U.S. collapses with Amazon’s rise

113-year-old Neiman Marcus files for bankruptcy

Retail cumulative closures exceed 9,000 stores


◆ 20 years of boom, 7 years of recession... shattered by COVID-19= Domestic offline retail exploded in growth after Emart opened the first large supermarket in Chang-dong, Seoul in 1993. Under the offensive of Emart and Lotte Mart, global retailers Walmart and Carrefour were pushed out of the domestic market. Until the late 2000s, companies lined up to enter department stores and large supermarkets. Annual records were broken until 2013. However, growth stopped as retail regulations such as restrictions on new store openings and mandatory closures were strengthened. Meanwhile, the retail paradigm shifted from offline to online, with e-commerce companies like Naver and Coupang encroaching on the market. According to the Ministry of Trade, Industry and Energy, the online share of total retail sales was 28.4% in 2014 but rose to 41.2% last year.

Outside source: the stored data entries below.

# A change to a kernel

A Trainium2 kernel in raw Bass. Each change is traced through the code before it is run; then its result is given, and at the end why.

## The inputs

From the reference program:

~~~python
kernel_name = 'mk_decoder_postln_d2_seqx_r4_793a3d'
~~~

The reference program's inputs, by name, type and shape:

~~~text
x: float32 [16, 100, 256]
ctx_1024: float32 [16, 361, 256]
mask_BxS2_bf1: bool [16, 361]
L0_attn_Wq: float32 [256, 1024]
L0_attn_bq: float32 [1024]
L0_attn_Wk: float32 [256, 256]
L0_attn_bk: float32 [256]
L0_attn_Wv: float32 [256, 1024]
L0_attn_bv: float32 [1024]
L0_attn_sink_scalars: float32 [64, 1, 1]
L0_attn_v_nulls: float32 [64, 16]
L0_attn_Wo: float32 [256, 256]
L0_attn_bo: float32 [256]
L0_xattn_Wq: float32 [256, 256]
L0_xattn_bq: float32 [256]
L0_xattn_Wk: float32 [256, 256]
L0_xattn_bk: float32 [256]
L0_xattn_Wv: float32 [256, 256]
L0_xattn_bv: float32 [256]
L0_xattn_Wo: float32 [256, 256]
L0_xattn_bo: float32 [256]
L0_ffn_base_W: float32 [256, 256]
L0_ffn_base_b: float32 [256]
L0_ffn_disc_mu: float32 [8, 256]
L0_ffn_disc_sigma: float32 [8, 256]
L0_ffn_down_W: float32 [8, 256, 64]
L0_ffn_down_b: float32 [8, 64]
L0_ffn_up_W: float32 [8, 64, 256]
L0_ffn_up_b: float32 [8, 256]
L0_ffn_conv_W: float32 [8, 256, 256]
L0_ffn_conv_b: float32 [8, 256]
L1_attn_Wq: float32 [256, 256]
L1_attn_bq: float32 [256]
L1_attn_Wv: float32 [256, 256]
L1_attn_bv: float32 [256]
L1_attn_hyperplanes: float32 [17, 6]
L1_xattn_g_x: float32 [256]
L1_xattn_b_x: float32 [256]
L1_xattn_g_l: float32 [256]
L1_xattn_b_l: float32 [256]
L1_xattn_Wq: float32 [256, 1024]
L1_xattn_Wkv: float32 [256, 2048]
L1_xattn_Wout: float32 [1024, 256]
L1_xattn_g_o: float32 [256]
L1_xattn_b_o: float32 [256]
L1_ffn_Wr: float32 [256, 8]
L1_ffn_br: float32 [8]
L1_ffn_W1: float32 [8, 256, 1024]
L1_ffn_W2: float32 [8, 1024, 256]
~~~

Professor Seungho Ahn of Soongsil University said, "If regulations are strengthened, offline retail cannot survive." Ultimately, Emart’s operating profit, which was 735.1 billion KRW in 2013, was cut to 150.6 billion KRW last year, a fifth of its previous level. Lotte Shopping, the country’s top retail company, also saw its operating profit plunge from 1.4852 trillion KRW in 2013 to 417.9 billion KRW last year.


After COVID-19, foot traffic to offline retail stores stopped. Although strict social distancing was the cause, even if the pandemic ends, dependence on offline retailers is expected to significantly decrease. A senior executive at a retail company explained, "Due to the COVID-19 situation, retail companies’ first-quarter performance is more serious than expected." According to Lotte Future Strategy Institute, the number of department stores, which was 98 in 2020, is expected to decrease by 20 to 78 by 2030. Large supermarkets are also expected to shrink from 499 to 223, a reduction of 276 stores.



Kim Ikseong, honorary president of the Korea Distribution Association and professor at Dongduk Women’s University, cited omni-channel and enhanced consumer-tailored services as ways for offline retailers to survive. Professor Kim advised, "The biggest strength of offline retail is the ability to immediately reflect consumer demands on site," and emphasized, "Customized services should be further expanded." He added, "Omni-channel services linking offline and online should be expanded, and delivery systems for orders made offline should be strengthened to incorporate the reasons consumers are enthusiastic about online shopping into offline retail."


This content was produced with the assistance of AI translation services.